Zero Model Changes, Pure Data Gain: Achieving a 2+ point gain by only changing the data suggests this method can be orthogonally applied to any long-context pretraining pipeline.
Transferability: The "long vs. short prediction delta" approach can serve as a diagnostic tool for data quality or potentially be used for token-level loss weighting during training.

Limitations & Future Work¶

Scoring Cost: Running a forward pass at a 64K window for every sample is expensive; the authors used 32 H100s. Scaling to larger corpora or longer windows remains secondary to computational overhead.
Scorer Model Capacity: The information gain is defined by the scorer (Llama-3.1-8B). If the scorer itself has weak long-context capabilities, it might underestimate true long-range dependencies.
Proxy Score Bias: The approximation of CMI using only the ground-truth term lacks a comprehensive theoretical characterization of its error bounds, though empirical results are strong.
Empirical Ratios: The Top 20% threshold and 80/20 mix are empirical; optimal ratios for different corpora or target windows require further exploration.

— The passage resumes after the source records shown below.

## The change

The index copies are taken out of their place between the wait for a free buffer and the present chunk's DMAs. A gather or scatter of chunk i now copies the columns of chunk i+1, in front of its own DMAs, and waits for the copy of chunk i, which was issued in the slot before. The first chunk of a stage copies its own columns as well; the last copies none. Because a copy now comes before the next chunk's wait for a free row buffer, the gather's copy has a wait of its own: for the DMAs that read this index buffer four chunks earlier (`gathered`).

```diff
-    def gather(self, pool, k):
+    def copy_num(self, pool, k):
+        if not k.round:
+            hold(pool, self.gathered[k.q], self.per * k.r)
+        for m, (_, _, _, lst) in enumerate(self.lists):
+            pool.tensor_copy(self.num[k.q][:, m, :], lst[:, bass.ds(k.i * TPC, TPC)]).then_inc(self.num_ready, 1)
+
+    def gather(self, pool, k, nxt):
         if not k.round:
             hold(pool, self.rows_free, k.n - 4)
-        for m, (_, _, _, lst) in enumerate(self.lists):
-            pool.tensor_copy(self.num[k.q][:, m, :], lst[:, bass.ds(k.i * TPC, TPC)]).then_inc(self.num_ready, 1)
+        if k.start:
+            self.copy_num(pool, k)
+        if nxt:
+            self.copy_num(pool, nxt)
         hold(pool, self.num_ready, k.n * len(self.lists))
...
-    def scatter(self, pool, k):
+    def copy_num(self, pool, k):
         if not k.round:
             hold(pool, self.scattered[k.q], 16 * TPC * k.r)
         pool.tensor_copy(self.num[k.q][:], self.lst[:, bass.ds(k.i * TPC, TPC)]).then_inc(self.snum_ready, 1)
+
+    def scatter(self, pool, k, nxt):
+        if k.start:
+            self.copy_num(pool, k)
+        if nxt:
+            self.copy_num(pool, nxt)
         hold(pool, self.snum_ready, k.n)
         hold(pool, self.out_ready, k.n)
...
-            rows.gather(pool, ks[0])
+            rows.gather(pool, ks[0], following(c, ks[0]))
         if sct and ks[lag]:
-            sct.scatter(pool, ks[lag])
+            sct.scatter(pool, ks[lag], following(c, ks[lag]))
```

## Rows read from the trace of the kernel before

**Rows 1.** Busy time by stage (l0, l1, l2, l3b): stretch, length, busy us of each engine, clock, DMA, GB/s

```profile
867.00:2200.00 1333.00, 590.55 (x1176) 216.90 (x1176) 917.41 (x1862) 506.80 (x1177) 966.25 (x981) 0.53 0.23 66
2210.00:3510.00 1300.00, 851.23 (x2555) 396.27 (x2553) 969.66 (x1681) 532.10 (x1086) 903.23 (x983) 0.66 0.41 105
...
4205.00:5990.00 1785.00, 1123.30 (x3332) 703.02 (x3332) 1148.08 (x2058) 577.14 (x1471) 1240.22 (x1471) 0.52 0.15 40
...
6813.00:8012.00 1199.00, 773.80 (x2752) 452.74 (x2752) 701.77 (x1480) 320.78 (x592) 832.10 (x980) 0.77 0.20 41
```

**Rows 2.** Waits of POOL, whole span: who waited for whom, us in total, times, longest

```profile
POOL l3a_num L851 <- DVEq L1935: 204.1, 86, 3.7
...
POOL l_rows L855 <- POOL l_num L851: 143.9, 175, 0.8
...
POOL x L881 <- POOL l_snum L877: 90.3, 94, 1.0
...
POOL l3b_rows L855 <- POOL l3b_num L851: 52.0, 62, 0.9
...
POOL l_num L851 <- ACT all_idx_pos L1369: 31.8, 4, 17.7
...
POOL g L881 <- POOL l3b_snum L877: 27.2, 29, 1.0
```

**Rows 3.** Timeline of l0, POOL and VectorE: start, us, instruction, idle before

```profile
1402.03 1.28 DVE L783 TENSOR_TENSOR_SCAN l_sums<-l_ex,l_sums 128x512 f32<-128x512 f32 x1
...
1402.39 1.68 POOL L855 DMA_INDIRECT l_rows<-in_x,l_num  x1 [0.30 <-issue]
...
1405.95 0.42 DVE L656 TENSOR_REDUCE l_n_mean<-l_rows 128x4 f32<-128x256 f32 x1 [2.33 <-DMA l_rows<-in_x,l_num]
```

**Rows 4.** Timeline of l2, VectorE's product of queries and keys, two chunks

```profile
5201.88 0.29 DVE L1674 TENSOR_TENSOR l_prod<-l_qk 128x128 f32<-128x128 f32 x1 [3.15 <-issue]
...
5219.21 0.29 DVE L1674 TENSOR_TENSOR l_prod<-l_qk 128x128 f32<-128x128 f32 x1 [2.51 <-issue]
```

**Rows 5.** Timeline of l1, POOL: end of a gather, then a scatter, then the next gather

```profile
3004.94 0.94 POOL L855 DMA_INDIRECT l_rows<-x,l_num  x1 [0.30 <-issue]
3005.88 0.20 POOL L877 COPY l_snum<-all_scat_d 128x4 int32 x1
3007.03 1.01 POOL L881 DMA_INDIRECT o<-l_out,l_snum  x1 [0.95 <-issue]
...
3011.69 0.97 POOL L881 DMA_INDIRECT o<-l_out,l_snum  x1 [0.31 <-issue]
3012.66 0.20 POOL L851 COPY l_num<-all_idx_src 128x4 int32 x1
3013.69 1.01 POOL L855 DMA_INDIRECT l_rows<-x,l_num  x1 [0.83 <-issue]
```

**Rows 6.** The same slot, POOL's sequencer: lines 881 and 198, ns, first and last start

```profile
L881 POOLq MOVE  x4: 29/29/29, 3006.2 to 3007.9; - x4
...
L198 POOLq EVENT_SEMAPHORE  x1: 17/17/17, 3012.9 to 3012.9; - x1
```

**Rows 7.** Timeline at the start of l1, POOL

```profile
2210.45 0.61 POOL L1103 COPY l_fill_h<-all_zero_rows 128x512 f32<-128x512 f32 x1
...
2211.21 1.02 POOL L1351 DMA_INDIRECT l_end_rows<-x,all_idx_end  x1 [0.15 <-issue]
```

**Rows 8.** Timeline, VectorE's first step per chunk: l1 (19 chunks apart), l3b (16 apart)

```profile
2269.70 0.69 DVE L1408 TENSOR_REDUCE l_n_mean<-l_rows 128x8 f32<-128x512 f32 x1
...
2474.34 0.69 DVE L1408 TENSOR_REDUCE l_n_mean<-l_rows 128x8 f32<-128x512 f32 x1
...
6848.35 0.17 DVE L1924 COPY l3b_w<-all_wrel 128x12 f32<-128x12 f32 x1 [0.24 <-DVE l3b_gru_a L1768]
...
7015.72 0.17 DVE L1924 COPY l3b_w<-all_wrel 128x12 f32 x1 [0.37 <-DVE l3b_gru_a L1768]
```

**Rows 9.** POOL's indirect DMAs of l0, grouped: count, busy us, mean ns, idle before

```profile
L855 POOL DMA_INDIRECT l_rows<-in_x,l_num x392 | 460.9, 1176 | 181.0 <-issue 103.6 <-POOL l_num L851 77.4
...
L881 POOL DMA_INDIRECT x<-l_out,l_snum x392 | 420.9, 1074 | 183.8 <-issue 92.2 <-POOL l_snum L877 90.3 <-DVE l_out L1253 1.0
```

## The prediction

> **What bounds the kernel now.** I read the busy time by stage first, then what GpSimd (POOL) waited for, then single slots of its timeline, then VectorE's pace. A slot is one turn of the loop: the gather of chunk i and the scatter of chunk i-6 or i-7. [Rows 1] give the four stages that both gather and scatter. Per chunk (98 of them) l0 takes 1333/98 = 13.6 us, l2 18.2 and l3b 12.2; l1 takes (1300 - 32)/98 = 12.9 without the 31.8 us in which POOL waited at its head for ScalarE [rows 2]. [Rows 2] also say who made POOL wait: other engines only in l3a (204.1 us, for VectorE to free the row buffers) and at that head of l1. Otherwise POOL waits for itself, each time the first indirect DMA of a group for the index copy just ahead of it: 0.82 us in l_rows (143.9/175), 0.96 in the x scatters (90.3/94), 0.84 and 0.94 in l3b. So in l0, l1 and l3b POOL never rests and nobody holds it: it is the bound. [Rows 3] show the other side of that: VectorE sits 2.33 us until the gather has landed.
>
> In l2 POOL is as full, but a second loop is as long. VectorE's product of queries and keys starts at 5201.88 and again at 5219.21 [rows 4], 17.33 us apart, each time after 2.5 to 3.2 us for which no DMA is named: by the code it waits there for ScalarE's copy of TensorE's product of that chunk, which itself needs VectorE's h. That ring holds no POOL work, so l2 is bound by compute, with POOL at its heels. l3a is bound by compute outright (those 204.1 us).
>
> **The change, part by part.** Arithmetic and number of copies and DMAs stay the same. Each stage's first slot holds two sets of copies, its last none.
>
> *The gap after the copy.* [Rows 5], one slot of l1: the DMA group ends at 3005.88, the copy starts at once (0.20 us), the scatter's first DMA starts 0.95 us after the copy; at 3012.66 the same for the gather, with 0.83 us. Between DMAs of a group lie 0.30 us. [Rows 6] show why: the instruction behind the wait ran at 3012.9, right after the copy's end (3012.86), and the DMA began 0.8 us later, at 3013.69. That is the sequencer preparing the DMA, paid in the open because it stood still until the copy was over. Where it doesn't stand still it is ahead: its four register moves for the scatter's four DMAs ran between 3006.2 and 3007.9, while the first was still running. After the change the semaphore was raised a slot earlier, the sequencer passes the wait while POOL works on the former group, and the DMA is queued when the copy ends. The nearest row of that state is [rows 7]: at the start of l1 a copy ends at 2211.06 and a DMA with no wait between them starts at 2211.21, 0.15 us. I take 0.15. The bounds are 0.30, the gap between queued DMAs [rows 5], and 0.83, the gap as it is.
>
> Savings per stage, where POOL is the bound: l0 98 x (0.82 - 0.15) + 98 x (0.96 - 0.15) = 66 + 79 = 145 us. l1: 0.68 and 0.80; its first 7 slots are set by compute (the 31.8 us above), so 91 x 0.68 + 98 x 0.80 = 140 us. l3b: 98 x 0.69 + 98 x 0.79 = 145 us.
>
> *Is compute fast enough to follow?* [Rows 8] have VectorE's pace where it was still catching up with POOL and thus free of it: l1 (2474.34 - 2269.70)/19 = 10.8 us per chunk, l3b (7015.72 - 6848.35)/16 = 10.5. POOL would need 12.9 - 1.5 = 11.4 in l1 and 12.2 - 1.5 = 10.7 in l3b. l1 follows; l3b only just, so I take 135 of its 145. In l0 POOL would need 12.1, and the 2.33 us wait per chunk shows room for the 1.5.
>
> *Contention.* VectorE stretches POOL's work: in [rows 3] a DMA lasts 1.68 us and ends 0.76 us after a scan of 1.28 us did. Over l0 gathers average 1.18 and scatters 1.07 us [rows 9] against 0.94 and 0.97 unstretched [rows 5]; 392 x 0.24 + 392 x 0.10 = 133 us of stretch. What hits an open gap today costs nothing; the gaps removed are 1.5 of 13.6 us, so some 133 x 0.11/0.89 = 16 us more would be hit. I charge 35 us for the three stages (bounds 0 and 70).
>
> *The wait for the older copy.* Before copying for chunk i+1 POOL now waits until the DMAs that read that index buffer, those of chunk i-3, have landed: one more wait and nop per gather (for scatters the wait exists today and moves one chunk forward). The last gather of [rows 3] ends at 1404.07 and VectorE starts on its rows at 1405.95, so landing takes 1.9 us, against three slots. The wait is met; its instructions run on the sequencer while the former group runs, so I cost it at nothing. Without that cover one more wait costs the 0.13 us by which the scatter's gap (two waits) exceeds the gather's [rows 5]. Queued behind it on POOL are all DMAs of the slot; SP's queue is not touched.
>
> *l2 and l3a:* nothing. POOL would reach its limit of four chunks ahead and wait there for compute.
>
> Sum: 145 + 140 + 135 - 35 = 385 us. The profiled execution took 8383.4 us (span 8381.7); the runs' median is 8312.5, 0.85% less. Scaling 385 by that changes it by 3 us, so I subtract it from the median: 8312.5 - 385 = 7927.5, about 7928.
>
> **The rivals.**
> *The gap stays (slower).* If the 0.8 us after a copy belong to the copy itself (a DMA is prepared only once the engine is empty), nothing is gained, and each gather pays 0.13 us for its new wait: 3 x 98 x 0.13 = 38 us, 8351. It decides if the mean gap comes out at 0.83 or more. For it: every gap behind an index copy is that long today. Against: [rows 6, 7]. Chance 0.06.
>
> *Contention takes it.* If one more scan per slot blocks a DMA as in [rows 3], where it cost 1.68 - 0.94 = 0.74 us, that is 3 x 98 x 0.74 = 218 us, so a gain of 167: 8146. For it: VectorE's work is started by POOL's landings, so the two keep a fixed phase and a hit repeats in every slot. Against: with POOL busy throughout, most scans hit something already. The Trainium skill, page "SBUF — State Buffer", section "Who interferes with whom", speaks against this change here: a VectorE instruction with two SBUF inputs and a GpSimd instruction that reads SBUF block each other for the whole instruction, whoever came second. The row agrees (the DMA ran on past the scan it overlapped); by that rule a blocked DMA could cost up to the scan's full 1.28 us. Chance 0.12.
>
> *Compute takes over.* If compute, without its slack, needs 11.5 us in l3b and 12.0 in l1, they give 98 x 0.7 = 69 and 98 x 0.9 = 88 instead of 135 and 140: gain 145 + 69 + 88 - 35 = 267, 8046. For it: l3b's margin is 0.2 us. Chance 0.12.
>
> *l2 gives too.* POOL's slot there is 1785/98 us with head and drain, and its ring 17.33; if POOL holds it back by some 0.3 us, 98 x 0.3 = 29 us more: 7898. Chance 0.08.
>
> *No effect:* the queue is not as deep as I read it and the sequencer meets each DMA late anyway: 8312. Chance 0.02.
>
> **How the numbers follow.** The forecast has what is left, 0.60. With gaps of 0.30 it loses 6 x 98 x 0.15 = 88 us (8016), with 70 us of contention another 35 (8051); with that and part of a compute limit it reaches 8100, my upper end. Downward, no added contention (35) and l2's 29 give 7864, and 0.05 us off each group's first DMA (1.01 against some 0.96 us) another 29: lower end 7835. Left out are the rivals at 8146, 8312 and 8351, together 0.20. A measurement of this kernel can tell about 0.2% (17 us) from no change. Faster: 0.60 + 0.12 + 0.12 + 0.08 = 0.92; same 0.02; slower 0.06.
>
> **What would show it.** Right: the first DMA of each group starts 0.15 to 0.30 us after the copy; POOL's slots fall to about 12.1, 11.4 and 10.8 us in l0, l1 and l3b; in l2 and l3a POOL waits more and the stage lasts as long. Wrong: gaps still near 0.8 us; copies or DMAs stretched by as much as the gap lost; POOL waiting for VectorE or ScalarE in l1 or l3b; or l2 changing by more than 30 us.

vs. ProLong (Gao et al., 2024): ProLong adjusts the mix ratio but treats all long sequences equally. LongFilter demonstrates that "long-range information content" is a critical missing dimension.
vs. LongWanjuan (Liu et al., 2024c): LongWanjuan uses quality indicators often applicable to short text. LongFilter explicitly defines signals based on the prediction delta between long and short contexts.
vs. LongAttn (Wu et al., 2025): LongAttn uses attention scores for dependency, which are often unreliable. LongFilter uses the KL divergence of distributions, bypassing the interpretability issues of attention.
vs. Short-context Selection: Most quality/deduplication methods target short-context pretraining; LongFilter fills the gap in specialized data engineering for long context.

Rating¶

Novelty: ⭐⭐⭐⭐ Formalizes "Long Text \(\neq\) Long Context" into a computable CMI proxy score with a clear perspective.
Experimental Thoroughness: ⭐⭐⭐⭐ Comprehensive across three corpora and major benchmarks, though limited to a single model/window setting.
Writing Quality: ⭐⭐⭐⭐ Clear progression from motivation to formulas to implementation.
Value: ⭐⭐⭐⭐ Significant data efficiency gains and zero model changes make it highly practical for long-context pretraining.